Hans Salomons Vater Joseph starb am 15. Dezember 1941. Knapp ein Jahr später wurde Hans’ Mutter Alma am 21. Oktober 1942 im Auftrag des Polizeireviers 157 zur Gestapo bestellt und in die Sammelstelle in der Großen Hamburger Straße verschleppt. Von dort wurde die damals 67-Jährige am 5. November 1942 in das Ghetto Theresienstadt deportiert. Hans Salomon war durch die Ehe mit seiner nichtjüdischen Ehefrau (nach NS-Terminologie eine sogenannte privilegierte Mischehe) vorerst von den Deportationen aus Berlin zurückgestellt, wurde aber – ebenso wie Bruno und Maria Stein – im Mai 1943 von der Gestapo verhaftet. Seine Ehefrau Bertha berichtete später: „Am 7. Mai 1943 erschienen gegen Mittag in unserer Wohnung in Berlin N.O. 55, Bötzowstraße 53, zwei Gestapo Leute.

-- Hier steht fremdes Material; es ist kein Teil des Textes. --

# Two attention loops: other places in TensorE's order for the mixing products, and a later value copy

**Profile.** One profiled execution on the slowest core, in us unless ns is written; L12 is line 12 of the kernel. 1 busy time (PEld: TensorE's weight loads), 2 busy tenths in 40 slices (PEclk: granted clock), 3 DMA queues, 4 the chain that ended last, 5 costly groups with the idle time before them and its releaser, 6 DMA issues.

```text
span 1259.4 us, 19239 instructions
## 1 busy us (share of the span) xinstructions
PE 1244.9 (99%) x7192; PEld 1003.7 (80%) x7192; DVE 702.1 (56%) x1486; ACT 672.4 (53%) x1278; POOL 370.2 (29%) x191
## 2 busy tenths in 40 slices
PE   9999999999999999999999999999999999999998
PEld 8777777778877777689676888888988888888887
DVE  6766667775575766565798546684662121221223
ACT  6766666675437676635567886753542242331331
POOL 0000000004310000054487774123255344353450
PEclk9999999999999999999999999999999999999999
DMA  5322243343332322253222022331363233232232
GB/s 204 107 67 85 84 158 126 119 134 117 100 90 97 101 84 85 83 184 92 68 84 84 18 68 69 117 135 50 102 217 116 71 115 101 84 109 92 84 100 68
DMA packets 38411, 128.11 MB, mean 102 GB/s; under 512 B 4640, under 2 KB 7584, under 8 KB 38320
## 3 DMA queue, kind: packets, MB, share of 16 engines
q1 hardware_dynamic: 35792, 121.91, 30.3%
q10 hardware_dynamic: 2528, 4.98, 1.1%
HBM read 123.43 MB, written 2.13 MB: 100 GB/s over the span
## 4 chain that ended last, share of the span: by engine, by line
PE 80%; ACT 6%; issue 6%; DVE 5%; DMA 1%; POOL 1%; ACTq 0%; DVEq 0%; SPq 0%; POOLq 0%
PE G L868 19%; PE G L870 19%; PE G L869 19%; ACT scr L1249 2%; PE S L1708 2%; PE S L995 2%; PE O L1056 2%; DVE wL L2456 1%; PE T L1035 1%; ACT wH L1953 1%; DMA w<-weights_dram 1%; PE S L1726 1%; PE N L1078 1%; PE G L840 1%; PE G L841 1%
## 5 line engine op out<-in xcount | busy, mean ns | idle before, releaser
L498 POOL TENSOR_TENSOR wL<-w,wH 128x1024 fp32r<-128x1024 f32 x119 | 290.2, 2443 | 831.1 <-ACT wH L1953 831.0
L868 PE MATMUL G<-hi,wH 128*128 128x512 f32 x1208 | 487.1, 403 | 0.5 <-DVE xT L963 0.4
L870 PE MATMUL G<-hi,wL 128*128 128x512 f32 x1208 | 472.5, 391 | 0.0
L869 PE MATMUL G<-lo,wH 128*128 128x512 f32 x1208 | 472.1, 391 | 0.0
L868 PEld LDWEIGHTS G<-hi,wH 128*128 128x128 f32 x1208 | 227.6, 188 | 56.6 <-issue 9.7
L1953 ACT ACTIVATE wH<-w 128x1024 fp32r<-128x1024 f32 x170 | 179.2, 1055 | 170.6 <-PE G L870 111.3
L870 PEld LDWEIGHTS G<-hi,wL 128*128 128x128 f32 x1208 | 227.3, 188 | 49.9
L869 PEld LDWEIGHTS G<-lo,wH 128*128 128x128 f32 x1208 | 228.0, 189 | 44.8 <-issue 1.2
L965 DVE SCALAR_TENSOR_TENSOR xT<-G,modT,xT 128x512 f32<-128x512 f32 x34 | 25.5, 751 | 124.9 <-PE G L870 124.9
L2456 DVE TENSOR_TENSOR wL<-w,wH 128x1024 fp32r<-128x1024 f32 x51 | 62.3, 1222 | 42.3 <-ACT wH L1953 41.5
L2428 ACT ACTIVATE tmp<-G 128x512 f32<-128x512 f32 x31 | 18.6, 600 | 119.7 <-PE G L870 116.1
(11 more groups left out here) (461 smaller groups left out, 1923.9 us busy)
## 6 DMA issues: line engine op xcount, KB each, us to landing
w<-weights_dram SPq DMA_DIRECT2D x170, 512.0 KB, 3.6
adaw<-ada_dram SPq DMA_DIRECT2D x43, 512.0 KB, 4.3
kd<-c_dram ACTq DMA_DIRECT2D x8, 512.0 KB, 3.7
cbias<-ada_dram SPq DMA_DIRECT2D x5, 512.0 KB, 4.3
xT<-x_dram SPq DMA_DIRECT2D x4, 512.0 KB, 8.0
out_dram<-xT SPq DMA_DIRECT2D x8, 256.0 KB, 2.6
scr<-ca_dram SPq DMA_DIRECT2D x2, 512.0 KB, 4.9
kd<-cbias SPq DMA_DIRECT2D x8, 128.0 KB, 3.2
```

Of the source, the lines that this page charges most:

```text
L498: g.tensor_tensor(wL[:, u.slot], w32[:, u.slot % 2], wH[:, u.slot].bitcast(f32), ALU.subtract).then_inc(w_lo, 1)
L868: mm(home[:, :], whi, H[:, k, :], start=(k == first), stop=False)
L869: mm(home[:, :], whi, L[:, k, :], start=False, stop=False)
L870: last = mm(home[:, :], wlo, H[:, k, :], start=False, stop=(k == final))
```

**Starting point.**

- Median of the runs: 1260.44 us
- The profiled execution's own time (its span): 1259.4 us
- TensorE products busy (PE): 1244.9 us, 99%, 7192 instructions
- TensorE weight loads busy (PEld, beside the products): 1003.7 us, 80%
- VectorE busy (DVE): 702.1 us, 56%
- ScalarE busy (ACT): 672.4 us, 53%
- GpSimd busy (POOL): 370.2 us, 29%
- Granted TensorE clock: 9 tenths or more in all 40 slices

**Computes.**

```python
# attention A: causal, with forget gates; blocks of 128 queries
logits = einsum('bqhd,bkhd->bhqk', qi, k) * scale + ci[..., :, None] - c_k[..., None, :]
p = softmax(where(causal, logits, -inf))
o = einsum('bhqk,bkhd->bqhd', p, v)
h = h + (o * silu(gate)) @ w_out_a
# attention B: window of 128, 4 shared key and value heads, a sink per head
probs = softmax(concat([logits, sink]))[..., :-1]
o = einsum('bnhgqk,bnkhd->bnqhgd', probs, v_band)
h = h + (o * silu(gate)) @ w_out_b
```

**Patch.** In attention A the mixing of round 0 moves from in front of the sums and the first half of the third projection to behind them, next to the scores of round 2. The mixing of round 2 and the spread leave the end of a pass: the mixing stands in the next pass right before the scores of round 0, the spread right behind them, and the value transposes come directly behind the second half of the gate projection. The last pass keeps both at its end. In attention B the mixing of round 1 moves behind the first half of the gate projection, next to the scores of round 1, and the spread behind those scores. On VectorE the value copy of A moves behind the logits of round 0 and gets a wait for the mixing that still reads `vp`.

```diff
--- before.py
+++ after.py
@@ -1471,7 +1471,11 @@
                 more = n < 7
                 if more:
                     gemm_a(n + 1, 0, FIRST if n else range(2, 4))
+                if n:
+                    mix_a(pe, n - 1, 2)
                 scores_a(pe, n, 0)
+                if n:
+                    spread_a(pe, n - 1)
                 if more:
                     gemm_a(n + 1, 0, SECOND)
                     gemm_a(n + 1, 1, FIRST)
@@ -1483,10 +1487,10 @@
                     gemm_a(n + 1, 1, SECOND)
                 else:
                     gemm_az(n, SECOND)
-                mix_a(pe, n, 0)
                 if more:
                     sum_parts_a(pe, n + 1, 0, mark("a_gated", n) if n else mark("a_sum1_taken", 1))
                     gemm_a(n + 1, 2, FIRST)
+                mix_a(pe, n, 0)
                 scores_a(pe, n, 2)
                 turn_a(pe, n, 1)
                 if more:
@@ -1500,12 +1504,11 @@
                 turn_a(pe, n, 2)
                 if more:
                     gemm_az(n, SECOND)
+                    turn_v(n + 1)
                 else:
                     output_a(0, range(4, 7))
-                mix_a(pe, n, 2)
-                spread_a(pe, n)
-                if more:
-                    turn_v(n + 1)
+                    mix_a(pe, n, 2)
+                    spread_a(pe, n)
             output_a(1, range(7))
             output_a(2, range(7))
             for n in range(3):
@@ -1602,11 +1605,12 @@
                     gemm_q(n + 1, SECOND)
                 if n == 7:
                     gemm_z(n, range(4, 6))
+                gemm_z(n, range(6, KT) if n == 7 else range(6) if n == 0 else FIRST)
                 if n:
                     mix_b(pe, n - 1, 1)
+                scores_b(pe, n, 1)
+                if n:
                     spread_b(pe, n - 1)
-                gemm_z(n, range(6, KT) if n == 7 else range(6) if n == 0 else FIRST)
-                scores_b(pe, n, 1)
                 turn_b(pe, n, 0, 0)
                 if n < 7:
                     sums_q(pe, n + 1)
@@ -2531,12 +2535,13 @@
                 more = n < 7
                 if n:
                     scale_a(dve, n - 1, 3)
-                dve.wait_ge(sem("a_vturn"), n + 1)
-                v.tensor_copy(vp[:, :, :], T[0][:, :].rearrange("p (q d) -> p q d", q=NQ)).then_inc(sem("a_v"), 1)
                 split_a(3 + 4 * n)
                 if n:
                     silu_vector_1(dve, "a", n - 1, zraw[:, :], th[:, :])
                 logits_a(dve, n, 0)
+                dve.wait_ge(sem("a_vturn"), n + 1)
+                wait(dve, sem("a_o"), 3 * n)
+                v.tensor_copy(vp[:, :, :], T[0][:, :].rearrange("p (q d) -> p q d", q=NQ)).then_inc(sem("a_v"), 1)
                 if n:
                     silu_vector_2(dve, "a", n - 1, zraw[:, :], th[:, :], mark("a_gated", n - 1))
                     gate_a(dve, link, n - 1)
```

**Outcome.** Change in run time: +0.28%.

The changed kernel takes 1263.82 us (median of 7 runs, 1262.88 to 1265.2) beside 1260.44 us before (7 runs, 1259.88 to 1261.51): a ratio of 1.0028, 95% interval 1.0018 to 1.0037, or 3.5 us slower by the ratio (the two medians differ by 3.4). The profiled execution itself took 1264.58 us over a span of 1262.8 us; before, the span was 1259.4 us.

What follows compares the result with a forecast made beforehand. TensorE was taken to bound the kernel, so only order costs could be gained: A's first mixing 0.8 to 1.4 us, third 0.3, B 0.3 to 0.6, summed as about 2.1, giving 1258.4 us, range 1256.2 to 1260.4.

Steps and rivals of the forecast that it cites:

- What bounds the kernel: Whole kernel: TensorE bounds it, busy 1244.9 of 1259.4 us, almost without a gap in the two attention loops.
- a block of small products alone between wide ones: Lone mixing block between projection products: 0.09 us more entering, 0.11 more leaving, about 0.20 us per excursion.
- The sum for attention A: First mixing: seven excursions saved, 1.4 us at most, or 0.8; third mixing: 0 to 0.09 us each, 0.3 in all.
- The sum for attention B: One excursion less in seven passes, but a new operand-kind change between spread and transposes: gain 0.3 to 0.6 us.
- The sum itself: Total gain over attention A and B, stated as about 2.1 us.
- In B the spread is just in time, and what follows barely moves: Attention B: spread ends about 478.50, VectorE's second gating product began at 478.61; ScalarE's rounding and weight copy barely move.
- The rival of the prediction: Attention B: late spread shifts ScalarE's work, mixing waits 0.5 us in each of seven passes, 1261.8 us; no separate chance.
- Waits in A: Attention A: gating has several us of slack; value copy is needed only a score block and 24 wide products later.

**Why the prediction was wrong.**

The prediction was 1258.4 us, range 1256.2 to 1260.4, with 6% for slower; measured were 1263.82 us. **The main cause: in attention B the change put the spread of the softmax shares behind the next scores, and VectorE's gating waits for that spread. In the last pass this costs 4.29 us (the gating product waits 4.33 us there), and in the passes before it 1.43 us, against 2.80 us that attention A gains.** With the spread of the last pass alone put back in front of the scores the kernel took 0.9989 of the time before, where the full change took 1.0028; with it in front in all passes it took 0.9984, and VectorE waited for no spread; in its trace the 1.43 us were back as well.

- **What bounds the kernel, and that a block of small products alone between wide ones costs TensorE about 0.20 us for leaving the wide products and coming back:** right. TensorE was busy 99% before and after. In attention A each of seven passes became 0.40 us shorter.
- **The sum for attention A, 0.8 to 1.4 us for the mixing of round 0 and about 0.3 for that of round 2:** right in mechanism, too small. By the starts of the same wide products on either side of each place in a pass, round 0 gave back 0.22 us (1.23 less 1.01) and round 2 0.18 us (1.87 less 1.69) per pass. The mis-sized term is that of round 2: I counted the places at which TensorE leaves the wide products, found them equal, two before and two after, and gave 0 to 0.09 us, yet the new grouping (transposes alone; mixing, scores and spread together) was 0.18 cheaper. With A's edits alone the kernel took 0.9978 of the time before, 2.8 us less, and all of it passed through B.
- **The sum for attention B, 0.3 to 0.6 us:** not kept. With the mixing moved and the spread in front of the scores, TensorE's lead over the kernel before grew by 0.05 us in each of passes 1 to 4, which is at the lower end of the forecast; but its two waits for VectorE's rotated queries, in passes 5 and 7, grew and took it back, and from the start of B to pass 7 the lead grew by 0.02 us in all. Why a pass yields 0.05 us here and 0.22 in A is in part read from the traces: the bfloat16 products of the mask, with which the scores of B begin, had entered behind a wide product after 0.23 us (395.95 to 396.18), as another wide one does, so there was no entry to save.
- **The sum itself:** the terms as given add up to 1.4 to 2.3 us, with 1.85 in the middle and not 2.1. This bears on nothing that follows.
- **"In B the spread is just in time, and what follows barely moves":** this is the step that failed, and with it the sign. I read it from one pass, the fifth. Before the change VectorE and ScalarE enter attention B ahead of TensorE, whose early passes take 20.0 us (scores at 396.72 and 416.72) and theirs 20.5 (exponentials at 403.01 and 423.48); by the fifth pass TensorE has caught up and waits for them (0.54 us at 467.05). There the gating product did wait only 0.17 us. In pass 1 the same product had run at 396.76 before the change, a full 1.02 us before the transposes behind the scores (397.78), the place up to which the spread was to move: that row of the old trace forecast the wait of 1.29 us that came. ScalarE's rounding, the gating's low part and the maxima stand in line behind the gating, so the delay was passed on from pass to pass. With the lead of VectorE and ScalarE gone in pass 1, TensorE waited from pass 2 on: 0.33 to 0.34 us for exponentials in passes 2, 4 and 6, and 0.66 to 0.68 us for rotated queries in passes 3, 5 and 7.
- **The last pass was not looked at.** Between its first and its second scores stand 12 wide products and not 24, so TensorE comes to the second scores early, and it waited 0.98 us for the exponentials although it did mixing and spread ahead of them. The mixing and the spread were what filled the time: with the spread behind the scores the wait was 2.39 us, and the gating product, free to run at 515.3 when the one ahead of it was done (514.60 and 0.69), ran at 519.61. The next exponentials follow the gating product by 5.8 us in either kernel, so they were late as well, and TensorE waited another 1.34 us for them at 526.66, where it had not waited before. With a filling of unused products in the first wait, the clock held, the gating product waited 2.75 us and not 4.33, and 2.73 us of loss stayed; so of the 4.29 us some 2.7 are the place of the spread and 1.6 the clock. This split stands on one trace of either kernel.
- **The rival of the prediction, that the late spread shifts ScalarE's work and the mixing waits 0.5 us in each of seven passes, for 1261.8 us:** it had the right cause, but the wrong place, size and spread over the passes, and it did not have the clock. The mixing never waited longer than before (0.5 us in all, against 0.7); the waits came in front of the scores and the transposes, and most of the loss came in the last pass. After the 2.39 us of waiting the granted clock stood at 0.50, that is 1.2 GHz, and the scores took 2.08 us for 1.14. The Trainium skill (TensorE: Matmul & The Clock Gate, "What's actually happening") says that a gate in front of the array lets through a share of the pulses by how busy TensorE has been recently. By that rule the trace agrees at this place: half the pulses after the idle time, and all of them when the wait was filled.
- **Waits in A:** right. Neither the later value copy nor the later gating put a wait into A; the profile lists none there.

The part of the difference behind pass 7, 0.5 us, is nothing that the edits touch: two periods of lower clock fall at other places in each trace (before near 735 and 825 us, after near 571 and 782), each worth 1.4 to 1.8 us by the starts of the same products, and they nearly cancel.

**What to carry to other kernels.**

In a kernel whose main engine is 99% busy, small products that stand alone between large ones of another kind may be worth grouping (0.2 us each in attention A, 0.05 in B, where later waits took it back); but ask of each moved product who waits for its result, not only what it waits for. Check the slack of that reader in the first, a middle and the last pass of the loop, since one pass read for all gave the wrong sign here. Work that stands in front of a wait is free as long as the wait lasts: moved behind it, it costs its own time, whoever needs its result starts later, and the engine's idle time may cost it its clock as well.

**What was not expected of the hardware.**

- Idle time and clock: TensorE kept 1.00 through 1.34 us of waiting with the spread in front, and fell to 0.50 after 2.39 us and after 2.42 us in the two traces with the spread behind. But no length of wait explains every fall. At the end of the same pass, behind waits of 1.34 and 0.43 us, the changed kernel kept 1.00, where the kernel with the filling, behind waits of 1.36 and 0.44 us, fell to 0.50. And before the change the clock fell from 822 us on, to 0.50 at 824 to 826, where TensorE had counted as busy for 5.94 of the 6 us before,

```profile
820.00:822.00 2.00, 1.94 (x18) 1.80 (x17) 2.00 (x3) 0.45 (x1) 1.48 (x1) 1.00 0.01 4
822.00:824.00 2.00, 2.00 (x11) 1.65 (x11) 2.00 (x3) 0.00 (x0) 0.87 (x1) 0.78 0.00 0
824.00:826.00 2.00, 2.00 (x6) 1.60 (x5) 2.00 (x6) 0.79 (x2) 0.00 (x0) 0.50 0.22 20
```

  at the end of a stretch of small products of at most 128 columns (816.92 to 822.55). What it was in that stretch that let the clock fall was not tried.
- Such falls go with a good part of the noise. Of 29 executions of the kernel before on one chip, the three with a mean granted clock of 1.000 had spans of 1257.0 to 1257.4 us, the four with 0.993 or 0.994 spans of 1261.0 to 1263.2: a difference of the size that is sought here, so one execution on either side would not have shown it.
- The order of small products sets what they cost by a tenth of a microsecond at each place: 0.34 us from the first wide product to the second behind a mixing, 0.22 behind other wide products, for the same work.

Auf der anderen Straßenseite hielt ein Privatwagen, in dem sich noch ein dritter Mann befand. Sie holten meinen Mann ab, ohne zu sagen, warum und wohin. Ich erfuhr später, daß er in die Prinz-Albrechtstraße [Gestapo-Gefängnis] gebracht worden war. In der Prinz-Albrechtstraße blieb mein Mann ungefähr drei bis vier Wochen und kam dann anschliessend in das Polizei-Präsidium am Alexander-Platz. Hier blieb er bis zum 15.5.1944. Er befand sich ungefähr ein Vierteljahr in Einzelhaft und kam später in eine Zelle mit ca. 20. Mann. Am 18.5.1944 wurde er in das KZ Oranienburg überführt, wo er offenbar am 3. Oktober 1944 erschossen wurde.“ Dr. Landshut war am 18. Mai 1944 ohne Gerichtsverfahren in das Außenlager Lieberose des Konzentrationslagers Sachsenhausen verschleppt worden, wo er noch als Häftlingsarzt tätig war. Am 3. Oktober 1944 – er hatte laut Berichten überlebender Mithäftlinge immer noch Hoffnungen, entlassen zu werden und zu seiner Familie zurückzukehren, wurde er ins Hauptlager überführt und dort im Alter von 47 Jahren ermordet.

Von seinen Familienangehörigen überlebten seine Frau und sein Kind in Berlin. Sein Bruder Wilhelm Bubi (der sich später William nannte) überlebte die NS-Verfolgung im Exil in Montevideo, seine Schwester Rosa mit ihrer Familie in Chicago. Hans’ Mutter Alma wurde nach knapp zweieinhalb Jahren, die sie die unmenschlichen Bedingungen im Ghetto Theresienstadt überlebte, von der Roten Armee am 8./9. Mai 1945 befreit. Sie verließ Berlin und lebte später bei ihren Kindern in Chicago.